Pulse labeling of HopxERCre/+;R26Tom/+ mice with a single dose of tamoxifen in late anagen (P14) allowed for the identification of Hopx derivatives. As expected, 1 day after a single pulse of tamoxifen, tdTomato-positive cells were identified in the lower hair bulb, matrix, companion layer, IRS and upper ORS (Fig. 4I,J). We did not detect labeled cells in the lower ORS (Fig. 4I). During catagen, derivatives were found in the layers surrounding the club hair, but not in the epithelial strand or lower ORS (Fig. 4K,L). The lack of derivatives in the epithelial strand is consistent with the absence of Hopx expression in the lower ORS (Hsu et al., 2011). Examination of HFs in the subsequent telogen stage revealed numerous fated cells in the innermost layer with rare derivatives in the outer layer (Fig. 4M, white arrowhead). A subset of Hopx-fate mapped cells in middle catagen surrounding the newly formed club hair expressed K6 (Fig. 4N). The outermost layer of K6+ cells surrounding the hair shaft, derived from Hopx+ precursors, was resistant to apoptosis (TUNEL-negative, Fig. 4O). In late catagen, a single layer of tdTomato+, K6+, TUNEL- cells surrounded the newly formed club hair (Fig. 4P,Q). During the following telogen (P21), tdTomato+ cells were found in the K6+ innermost layer (Fig. 4R, white arrowheads), as well as in the outer layer (Fig. 4R, red arrowhead).
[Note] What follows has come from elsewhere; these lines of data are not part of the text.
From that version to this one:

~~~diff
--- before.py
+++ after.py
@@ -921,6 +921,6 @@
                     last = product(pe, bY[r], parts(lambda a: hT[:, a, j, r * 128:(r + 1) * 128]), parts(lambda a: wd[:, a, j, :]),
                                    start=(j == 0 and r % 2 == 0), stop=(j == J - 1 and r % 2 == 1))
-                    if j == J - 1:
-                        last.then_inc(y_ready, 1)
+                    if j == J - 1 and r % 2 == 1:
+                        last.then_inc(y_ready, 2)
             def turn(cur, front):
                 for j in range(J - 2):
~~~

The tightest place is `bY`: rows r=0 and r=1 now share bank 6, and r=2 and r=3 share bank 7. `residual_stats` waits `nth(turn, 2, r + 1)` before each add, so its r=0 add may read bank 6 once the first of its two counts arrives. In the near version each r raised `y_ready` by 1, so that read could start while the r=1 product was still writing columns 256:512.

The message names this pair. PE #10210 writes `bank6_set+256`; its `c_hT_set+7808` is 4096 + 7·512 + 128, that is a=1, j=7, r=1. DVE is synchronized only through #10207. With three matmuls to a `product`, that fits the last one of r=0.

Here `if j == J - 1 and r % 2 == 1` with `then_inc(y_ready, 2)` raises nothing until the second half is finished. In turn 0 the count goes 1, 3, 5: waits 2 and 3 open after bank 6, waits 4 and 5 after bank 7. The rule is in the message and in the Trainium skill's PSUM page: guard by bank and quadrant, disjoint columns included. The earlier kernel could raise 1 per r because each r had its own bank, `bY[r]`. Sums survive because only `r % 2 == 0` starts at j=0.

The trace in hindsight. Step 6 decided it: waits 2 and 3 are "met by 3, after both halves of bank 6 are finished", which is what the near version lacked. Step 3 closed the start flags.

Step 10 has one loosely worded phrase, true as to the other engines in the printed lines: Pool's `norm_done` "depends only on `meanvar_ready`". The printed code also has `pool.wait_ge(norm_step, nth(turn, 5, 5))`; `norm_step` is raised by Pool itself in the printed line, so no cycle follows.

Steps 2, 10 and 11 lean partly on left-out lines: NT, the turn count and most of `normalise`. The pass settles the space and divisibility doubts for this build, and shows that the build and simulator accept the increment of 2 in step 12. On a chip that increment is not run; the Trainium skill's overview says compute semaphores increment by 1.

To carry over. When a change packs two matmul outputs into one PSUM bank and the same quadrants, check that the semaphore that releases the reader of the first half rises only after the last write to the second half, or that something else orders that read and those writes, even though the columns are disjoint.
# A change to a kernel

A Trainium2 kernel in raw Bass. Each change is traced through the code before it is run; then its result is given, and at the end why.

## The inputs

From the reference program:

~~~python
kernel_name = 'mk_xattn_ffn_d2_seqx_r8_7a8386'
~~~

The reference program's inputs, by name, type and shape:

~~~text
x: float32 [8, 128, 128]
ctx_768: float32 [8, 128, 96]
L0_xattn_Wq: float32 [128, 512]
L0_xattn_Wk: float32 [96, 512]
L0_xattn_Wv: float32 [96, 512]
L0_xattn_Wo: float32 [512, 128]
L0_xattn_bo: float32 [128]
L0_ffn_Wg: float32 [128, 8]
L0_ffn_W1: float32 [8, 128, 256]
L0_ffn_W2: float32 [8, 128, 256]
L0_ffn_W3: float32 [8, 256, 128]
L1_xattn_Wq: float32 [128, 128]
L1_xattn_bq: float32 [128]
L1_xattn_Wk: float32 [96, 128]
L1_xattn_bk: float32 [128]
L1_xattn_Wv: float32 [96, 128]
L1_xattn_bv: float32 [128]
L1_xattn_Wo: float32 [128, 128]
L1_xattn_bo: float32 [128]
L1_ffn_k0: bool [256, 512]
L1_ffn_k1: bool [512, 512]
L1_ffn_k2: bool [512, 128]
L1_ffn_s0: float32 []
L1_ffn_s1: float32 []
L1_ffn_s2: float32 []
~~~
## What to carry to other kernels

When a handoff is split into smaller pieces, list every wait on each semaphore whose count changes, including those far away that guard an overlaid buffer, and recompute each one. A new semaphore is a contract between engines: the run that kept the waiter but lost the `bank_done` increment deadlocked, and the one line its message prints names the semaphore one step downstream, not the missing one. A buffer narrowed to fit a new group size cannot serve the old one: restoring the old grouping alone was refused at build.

Similar results were obtained with lineage-tracing experiments conducted with adult HopxERCre/+;R26Tom/+ mice (tamoxifen pulse P35-36, sacrificed at P50; data not shown). It is unlikely that the late anagen bulge cells are responsible for the contributions to the K6+ innermost layer in telogen, as they have been shown to give rise to only the outer bulge and HG in the subsequent telogen (Ito et al., 2004; Greco et al., 2009; Hsu et al., 2011).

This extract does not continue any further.